1. Disaster recovery plan

RTM system architecture design was introduced before, which said that our disaster recovery design is active-active and multi-active. Many friends ask why the master/slave architecture is not adopted, and how to achieve data consistency in multi-active DISASTER recovery (Dr). This section describes disaster recovery and multi-activity design in detail.

The most common Dr Scheme is active-passive Dr. In the original version, the host and cold standby Dr Mode is adopted. The Client communicates with the Master normally, but only the host provides services. When a host is faulty, the arbitration service is switched between the active and standby hosts. The original host goes offline and becomes the standby host. The original standby host becomes the host and provides services for clients.

The model of one host and one standby machine is simple in design and has good availability. After all, the probability that the active and standby machines are unavailable at the same time is very low. It is believed that many background systems also adopt similar Dr Policies.

The DISASTER recovery data center (ACTIVE-passive mode) has some obvious defects. For example, half of the standby machines are idle. For example, during the active/standby switchover, the standby server must accept all requests from the host in an instant. As a result, the standby server is overloaded. If there is such a problem with active-passive Dr, why do a large number of companies adopt this Dr Model? In fact, the choice of architecture often depends on the project background. In most cases, the number of machines required is small, and machine redundancy is not the main problem. Secondly, the active and standby architecture is simple and stable, which can be developed quickly and put online quickly.

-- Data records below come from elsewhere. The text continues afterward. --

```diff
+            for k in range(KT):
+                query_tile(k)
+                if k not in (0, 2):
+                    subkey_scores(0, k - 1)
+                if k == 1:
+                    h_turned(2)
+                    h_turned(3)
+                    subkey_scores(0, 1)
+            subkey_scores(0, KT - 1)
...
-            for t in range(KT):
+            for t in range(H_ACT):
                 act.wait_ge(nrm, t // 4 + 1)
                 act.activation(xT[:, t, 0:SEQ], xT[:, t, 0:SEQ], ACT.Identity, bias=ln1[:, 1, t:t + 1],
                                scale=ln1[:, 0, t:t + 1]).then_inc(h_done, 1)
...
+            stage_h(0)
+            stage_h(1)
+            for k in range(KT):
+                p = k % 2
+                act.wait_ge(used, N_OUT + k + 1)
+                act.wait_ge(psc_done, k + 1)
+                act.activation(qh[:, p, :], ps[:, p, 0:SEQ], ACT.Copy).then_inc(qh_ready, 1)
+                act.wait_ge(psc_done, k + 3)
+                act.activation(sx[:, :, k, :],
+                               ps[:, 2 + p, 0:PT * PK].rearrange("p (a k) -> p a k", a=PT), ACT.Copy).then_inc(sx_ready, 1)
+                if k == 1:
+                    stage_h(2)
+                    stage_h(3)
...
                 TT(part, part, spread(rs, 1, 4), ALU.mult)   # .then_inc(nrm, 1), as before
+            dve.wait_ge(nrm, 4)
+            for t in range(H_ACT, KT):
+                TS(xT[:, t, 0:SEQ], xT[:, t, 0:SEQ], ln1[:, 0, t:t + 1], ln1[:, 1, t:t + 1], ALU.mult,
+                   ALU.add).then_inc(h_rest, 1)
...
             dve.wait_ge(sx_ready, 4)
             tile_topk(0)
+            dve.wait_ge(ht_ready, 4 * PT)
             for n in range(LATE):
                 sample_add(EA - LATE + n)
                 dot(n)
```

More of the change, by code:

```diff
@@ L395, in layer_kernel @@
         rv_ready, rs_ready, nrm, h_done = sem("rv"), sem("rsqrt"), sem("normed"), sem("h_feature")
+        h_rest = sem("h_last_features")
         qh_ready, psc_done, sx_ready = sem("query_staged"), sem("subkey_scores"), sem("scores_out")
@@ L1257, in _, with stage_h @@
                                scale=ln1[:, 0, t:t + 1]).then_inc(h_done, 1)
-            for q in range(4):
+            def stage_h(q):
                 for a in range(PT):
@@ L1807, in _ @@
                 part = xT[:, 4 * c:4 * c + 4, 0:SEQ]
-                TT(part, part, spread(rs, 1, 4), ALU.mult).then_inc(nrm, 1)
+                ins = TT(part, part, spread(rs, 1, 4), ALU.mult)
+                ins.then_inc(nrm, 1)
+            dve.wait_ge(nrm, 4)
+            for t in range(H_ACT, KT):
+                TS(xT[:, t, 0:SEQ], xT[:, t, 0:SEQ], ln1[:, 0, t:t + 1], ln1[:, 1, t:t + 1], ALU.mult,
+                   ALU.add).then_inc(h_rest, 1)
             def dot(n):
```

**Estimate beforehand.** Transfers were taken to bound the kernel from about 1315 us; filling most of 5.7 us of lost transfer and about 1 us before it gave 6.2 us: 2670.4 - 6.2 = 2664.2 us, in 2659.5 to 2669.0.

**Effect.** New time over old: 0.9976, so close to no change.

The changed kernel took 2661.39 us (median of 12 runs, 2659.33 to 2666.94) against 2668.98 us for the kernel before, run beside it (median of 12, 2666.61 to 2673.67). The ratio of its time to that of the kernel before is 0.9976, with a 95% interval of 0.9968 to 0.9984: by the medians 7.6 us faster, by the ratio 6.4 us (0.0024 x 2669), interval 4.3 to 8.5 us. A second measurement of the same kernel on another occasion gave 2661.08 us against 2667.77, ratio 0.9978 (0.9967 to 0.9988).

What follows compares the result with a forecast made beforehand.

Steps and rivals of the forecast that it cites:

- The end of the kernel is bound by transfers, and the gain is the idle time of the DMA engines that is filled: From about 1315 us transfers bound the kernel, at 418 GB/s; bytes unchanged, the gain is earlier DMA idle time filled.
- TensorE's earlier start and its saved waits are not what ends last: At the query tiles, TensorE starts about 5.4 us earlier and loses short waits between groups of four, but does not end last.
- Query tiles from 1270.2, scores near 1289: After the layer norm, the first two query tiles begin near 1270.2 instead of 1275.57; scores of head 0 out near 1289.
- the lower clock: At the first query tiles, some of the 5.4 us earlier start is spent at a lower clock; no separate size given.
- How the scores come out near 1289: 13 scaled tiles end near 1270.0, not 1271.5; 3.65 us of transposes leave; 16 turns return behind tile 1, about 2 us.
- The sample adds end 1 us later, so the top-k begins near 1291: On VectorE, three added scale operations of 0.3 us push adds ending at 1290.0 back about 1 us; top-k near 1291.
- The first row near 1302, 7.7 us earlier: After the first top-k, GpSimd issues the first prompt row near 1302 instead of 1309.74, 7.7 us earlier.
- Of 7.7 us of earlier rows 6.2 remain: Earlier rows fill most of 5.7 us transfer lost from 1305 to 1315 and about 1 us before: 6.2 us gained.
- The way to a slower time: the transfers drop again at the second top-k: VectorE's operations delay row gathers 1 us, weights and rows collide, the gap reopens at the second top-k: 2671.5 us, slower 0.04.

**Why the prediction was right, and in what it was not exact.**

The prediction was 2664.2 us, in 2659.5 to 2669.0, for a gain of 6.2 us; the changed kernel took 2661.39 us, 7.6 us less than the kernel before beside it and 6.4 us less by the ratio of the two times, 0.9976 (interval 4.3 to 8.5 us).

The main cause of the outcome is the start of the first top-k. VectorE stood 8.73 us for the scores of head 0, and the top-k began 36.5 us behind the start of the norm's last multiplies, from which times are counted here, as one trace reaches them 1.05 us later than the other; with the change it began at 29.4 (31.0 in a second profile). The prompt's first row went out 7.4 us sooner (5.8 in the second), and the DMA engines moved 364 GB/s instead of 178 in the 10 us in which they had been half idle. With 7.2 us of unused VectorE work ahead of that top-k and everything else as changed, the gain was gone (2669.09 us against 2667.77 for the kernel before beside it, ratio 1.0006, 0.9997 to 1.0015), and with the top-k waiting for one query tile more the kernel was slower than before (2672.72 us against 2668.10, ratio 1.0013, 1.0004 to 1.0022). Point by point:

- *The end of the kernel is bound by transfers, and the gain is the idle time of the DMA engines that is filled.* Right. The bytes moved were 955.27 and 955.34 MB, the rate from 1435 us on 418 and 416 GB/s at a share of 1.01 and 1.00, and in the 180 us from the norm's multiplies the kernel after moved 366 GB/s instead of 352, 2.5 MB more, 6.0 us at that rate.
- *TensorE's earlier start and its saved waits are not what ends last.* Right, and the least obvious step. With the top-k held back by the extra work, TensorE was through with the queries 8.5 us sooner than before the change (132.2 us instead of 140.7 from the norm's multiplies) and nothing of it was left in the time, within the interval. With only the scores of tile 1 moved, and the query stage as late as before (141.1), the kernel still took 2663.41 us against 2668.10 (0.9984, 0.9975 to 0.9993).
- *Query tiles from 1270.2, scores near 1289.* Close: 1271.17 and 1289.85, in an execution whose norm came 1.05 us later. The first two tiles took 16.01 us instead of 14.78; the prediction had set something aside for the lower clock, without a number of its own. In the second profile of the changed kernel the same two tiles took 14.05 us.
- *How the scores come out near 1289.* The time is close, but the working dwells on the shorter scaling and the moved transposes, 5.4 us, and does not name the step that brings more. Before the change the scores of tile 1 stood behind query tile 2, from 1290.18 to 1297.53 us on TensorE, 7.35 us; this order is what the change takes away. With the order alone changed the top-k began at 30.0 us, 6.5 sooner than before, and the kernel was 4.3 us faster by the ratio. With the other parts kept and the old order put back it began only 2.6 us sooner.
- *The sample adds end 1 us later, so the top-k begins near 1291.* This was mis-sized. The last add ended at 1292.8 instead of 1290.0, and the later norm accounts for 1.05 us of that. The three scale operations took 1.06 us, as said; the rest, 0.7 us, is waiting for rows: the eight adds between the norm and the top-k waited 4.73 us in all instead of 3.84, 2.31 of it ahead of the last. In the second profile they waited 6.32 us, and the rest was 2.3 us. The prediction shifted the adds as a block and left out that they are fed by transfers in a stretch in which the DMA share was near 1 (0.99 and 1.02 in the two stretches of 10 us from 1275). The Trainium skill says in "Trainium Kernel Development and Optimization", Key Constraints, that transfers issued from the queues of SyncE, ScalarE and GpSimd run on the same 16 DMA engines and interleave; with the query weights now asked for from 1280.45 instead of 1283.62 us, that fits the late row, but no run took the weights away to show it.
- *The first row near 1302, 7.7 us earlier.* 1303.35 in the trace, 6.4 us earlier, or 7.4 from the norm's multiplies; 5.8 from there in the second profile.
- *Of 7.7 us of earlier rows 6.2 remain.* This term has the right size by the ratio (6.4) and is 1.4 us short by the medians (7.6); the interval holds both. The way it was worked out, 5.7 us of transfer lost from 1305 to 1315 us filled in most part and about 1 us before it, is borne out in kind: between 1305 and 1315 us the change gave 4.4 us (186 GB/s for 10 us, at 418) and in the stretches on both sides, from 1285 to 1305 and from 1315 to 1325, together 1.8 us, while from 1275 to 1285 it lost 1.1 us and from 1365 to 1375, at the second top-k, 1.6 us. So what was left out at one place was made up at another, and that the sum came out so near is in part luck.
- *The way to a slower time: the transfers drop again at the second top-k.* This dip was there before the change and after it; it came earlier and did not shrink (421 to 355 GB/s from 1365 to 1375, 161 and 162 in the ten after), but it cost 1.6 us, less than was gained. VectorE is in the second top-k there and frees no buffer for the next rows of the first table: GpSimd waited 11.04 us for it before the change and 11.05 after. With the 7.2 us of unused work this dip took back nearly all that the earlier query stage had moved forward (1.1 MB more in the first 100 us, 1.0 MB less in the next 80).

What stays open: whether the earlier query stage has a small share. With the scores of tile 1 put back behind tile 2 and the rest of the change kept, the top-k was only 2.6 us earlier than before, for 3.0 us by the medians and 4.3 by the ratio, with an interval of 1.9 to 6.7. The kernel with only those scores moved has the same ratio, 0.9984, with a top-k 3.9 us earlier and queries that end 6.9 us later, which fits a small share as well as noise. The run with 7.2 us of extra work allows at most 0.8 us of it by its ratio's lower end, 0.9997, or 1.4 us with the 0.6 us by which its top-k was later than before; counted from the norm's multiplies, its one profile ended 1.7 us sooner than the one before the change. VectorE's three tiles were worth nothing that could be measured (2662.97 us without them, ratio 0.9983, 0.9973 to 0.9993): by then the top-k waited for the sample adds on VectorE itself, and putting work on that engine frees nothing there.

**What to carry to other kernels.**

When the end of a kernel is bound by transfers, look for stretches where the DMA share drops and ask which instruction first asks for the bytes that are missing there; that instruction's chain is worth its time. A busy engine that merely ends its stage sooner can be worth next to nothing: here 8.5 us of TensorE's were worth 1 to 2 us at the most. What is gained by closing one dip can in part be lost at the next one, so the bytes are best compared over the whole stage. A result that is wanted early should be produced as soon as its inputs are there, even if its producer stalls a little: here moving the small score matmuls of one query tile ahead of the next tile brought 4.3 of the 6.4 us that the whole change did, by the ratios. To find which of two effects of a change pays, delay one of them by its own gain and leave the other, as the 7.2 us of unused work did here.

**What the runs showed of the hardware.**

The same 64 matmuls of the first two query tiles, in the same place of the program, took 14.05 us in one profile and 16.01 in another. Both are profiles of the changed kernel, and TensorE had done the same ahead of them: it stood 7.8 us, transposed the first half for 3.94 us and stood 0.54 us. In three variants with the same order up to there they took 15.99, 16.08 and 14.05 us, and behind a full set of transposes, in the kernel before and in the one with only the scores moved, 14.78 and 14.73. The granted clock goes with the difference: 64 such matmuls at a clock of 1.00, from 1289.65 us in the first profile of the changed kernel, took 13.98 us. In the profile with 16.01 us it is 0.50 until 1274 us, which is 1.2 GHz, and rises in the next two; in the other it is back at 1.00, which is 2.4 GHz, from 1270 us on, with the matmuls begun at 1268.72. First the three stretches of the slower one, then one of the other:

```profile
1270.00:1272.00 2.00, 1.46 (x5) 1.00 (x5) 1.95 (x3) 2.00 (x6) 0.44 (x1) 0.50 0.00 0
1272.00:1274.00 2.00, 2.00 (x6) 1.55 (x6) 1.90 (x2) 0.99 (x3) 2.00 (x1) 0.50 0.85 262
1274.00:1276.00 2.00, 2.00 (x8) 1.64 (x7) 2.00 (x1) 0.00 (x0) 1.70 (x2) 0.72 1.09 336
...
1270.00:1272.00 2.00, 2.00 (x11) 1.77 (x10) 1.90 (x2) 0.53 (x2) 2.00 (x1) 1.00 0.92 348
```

Due to the high concurrency requirements of the RTM system and the high equipment utilization requirements of the project, we adopted a live architecture.

In a live architecture, each machine can provide services for the Client. If one machine is down or fails, the Client only needs to connect to other services in the same area. Multi-live architecture maximizes the utilization of machines and reduces the cost of service operation. At the same time, it is relatively simple for operation and maintenance. When the traffic peak occurs, it only needs to increase machines in parallel, and when the traffic is low, it can reduce machines. Adding or subtracting machines dynamically is very effective for cost control. While living architectures may seem like a nice thing to do, one of the many technical challenges that technologists have to solve with living architectures is the problem of distributed data consistency.

Second, consistency algorithm

Consistency is the consistency of data. In a distributed system, it can be understood as the consistency of data values across multiple nodes.

1. Why is consistency required a) Data cannot be stored on a single node (host); otherwise, a single point of failure may occur.

B) Multiple nodes (hosts) must have the same data.

C) Consistency algorithm is to solve the above two problems.

A) Strong consistency description: Ensure that the system changes the state of the cluster immediately after the submission. Model: Paxos Raft (Muti-Paxos) ZAB (Muti-Paxos)

B) Weak consistency note: also known as final consistency, the system does not guarantee that the state of the cluster will change immediately after the change is submitted, but the final state will be consistent over time. Model: DNS system Gossip protocol specific consistency algorithm introduction you can search, some of the ideas are very worth studying, are the wisdom of the Daniel crystallization.

There is a very classic scene in THE RTM system. There are N people in a group distributed in different areas, and some people modify a certain same attribute of the group at the same time. The modification of attributes needs to notify all people in the group. At this time, if there is no guarantee of data consistency, there is a great possibility that the data received by some of the N people in the group will be different from that received by others. If this is the case, it will be fatal for business.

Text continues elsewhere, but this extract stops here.